Retype all of the entries exactly as they appear.

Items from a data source
'''
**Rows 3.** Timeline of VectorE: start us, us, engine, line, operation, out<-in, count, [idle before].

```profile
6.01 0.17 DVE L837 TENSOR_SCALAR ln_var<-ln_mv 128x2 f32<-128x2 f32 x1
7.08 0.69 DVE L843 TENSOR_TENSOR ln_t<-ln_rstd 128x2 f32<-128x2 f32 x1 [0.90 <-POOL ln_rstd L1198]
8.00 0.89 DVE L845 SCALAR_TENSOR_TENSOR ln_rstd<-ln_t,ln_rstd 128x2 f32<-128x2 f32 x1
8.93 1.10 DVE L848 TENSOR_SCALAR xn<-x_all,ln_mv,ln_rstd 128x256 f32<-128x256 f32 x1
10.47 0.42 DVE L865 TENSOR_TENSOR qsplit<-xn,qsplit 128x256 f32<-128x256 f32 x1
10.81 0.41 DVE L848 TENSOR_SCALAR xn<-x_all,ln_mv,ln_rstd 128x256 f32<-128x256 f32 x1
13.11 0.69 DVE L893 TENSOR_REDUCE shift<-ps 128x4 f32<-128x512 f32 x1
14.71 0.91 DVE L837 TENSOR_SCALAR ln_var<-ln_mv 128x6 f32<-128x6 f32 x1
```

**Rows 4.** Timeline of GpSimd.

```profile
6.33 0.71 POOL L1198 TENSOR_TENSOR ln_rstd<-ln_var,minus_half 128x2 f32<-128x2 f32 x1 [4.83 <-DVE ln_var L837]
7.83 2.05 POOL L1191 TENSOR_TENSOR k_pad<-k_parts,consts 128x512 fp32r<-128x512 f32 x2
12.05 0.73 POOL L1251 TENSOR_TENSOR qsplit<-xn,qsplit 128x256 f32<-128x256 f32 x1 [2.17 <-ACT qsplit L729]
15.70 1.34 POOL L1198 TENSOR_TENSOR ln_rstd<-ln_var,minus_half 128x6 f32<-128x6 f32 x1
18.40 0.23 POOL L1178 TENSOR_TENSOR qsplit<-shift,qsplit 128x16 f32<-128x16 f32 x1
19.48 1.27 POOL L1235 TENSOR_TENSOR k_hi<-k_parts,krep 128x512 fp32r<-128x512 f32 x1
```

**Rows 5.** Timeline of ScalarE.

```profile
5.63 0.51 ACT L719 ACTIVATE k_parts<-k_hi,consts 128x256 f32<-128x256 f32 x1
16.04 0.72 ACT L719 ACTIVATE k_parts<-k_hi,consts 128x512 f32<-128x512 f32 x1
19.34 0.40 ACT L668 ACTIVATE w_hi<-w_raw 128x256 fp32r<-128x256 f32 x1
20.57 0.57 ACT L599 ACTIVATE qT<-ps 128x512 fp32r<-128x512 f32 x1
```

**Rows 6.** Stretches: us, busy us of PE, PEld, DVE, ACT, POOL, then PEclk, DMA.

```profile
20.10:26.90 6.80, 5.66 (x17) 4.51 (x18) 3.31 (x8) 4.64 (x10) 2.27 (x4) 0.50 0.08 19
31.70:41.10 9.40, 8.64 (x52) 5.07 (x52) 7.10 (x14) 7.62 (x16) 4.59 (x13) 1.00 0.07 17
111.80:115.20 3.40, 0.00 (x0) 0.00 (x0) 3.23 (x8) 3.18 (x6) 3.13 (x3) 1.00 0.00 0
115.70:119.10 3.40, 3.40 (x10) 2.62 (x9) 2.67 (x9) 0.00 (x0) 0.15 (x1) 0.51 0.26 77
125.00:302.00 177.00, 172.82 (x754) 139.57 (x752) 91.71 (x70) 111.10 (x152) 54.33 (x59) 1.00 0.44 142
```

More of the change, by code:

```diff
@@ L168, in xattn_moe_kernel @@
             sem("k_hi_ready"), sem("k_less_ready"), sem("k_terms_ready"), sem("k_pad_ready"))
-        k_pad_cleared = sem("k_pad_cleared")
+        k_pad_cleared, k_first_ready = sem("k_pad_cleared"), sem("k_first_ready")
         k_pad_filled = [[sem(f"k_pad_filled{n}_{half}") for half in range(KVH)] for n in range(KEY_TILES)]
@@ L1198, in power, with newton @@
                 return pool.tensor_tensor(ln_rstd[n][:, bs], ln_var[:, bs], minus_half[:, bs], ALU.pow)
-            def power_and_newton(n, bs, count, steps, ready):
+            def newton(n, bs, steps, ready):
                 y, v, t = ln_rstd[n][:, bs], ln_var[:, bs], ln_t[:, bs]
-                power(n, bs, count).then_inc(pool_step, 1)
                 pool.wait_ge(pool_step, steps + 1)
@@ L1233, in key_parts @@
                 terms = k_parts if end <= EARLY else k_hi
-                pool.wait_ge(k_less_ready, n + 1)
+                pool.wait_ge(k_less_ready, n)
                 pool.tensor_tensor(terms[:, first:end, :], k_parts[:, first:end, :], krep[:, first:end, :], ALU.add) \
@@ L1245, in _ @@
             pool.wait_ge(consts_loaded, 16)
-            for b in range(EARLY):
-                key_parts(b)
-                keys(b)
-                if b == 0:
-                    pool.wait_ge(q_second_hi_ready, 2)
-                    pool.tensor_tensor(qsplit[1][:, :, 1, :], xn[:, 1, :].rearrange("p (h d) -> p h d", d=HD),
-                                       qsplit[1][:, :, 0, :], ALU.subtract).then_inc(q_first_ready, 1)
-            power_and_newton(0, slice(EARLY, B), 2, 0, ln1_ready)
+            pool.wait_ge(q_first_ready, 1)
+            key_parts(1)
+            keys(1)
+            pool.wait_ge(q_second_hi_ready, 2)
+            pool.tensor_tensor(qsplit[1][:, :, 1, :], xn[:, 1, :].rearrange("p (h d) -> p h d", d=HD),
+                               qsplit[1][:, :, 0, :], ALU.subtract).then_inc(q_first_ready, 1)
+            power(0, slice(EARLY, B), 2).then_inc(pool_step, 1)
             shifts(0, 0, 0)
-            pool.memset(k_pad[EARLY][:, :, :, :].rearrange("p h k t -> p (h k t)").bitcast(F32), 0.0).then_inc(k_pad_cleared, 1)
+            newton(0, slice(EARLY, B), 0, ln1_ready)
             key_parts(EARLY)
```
'''
§ THE COMPLETED TASK:
**Rows 3.** Timeline of VectorE: start us, us, engine, line, operation, out<-in, count, [idle before].

```profile
6.01 0.17 DVE L837 TENSOR_SCALAR ln_var<-ln_mv 128x2 f32<-128x2 f32 x1
7.08 0.69 DVE L843 TENSOR_TENSOR ln_t<-ln_rstd 128x2 f32<-128x2 f32 x1 [0.90 <-POOL ln_rstd L1198]
8.00 0.89 DVE L845 SCALAR_TENSOR_TENSOR ln_rstd<-ln_t,ln_rstd 128x2 f32<-128x2 f32 x1
8.93 1.10 DVE L848 TENSOR_SCALAR xn<-x_all,ln_mv,ln_rstd 128x256 f32<-128x256 f32 x1
10.47 0.42 DVE L865 TENSOR_TENSOR qsplit<-xn,qsplit 128x256 f32<-128x256 f32 x1
10.81 0.41 DVE L848 TENSOR_SCALAR xn<-x_all,ln_mv,ln_rstd 128x256 f32<-128x256 f32 x1
13.11 0.69 DVE L893 TENSOR_REDUCE shift<-ps 128x4 f32<-128x512 f32 x1
14.71 0.91 DVE L837 TENSOR_SCALAR ln_var<-ln_mv 128x6 f32<-128x6 f32 x1
```

**Rows 4.** Timeline of GpSimd.

```profile
6.33 0.71 POOL L1198 TENSOR_TENSOR ln_rstd<-ln_var,minus_half 128x2 f32<-128x2 f32 x1 [4.83 <-DVE ln_var L837]
7.83 2.05 POOL L1191 TENSOR_TENSOR k_pad<-k_parts,consts 128x512 fp32r<-128x512 f32 x2
12.05 0.73 POOL L1251 TENSOR_TENSOR qsplit<-xn,qsplit 128x256 f32<-128x256 f32 x1 [2.17 <-ACT qsplit L729]
15.70 1.34 POOL L1198 TENSOR_TENSOR ln_rstd<-ln_var,minus_half 128x6 f32<-128x6 f32 x1
18.40 0.23 POOL L1178 TENSOR_TENSOR qsplit<-shift,qsplit 128x16 f32<-128x16 f32 x1
19.48 1.27 POOL L1235 TENSOR_TENSOR k_hi<-k_parts,krep 128x512 fp32r<-128x512 f32 x1
```

**Rows 5.** Timeline of ScalarE.

```profile
5.63 0.51 ACT L719 ACTIVATE k_parts<-k_hi,consts 128x256 f32<-128x256 f32 x1
16.04 0.72 ACT L719 ACTIVATE k_parts<-k_hi,consts 128x512 f32<-128x512 f32 x1
19.34 0.40 ACT L668 ACTIVATE w_hi<-w_raw 128x256 fp32r<-128x256 f32 x1
20.57 0.57 ACT L599 ACTIVATE qT<-ps 128x512 fp32r<-128x512 f32 x1
```

**Rows 6.** Stretches: us, busy us of PE, PEld, DVE, ACT, POOL, then PEclk, DMA.

```profile
20.10:26.90 6.80, 5.66 (x17) 4.51 (x18) 3.31 (x8) 4.64 (x10) 2.27 (x4) 0.50 0.08 19
31.70:41.10 9.40, 8.64 (x52) 5.07 (x52) 7.10 (x14) 7.62 (x16) 4.59 (x13) 1.00 0.07 17
111.80:115.20 3.40, 0.00 (x0) 0.00 (x0) 3.23 (x8) 3.18 (x6) 3.13 (x3) 1.00 0.00 0
115.70:119.10 3.40, 3.40 (x10) 2.62 (x9) 2.67 (x9) 0.00 (x0) 0.15 (x1) 0.51 0.26 77
125.00:302.00 177.00, 172.82 (x754) 139.57 (x752) 91.71 (x70) 111.10 (x152) 54.33 (x59) 1.00 0.44 142
```

More of the change, by code:

```diff
@@ L168, in xattn_moe_kernel @@
             sem("k_hi_ready"), sem("k_less_ready"), sem("k_terms_ready"), sem("k_pad_ready"))
-        k_pad_cleared = sem("k_pad_cleared")
+        k_pad_cleared, k_first_ready = sem("k_pad_cleared"), sem("k_first_ready")
         k_pad_filled = [[sem(f"k_pad_filled{n}_{half}") for half in range(KVH)] for n in range(KEY_TILES)]
@@ L1198, in power, with newton @@
                 return pool.tensor_tensor(ln_rstd[n][:, bs], ln_var[:, bs], minus_half[:, bs], ALU.pow)
-            def power_and_newton(n, bs, count, steps, ready):
+            def newton(n, bs, steps, ready):
                 y, v, t = ln_rstd[n][:, bs], ln_var[:, bs], ln_t[:, bs]
-                power(n, bs, count).then_inc(pool_step, 1)
                 pool.wait_ge(pool_step, steps + 1)
@@ L1233, in key_parts @@
                 terms = k_parts if end <= EARLY else k_hi
-                pool.wait_ge(k_less_ready, n + 1)
+                pool.wait_ge(k_less_ready, n)
                 pool.tensor_tensor(terms[:, first:end, :], k_parts[:, first:end, :], krep[:, first:end, :], ALU.add) \
@@ L1245, in _ @@
             pool.wait_ge(consts_loaded, 16)
-            for b in range(EARLY):
-                key_parts(b)
-                keys(b)
-                if b == 0:
-                    pool.wait_ge(q_second_hi_ready, 2)
-                    pool.tensor_tensor(qsplit[1][:, :, 1, :], xn[:, 1, :].rearrange("p (h d) -> p h d", d=HD),
-                                       qsplit[1][:, :, 0, :], ALU.subtract).then_inc(q_first_ready, 1)
-            power_and_newton(0, slice(EARLY, B), 2, 0, ln1_ready)
+            pool.wait_ge(q_first_ready, 1)
+            key_parts(1)
+            keys(1)
+            pool.wait_ge(q_second_hi_ready, 2)
+            pool.tensor_tensor(qsplit[1][:, :, 1, :], xn[:, 1, :].rearrange("p (h d) -> p h d", d=HD),
+                               qsplit[1][:, :, 0, :], ALU.subtract).then_inc(q_first_ready, 1)
+            power(0, slice(EARLY, B), 2).then_inc(pool_step, 1)
             shifts(0, 0, 0)
-            pool.memset(k_pad[EARLY][:, :, :, :].rearrange("p h k t -> p (h k t)").bitcast(F32), 0.0).then_inc(k_pad_cleared, 1)
+            newton(0, slice(EARLY, B), 0, ln1_ready)
             key_parts(EARLY)
```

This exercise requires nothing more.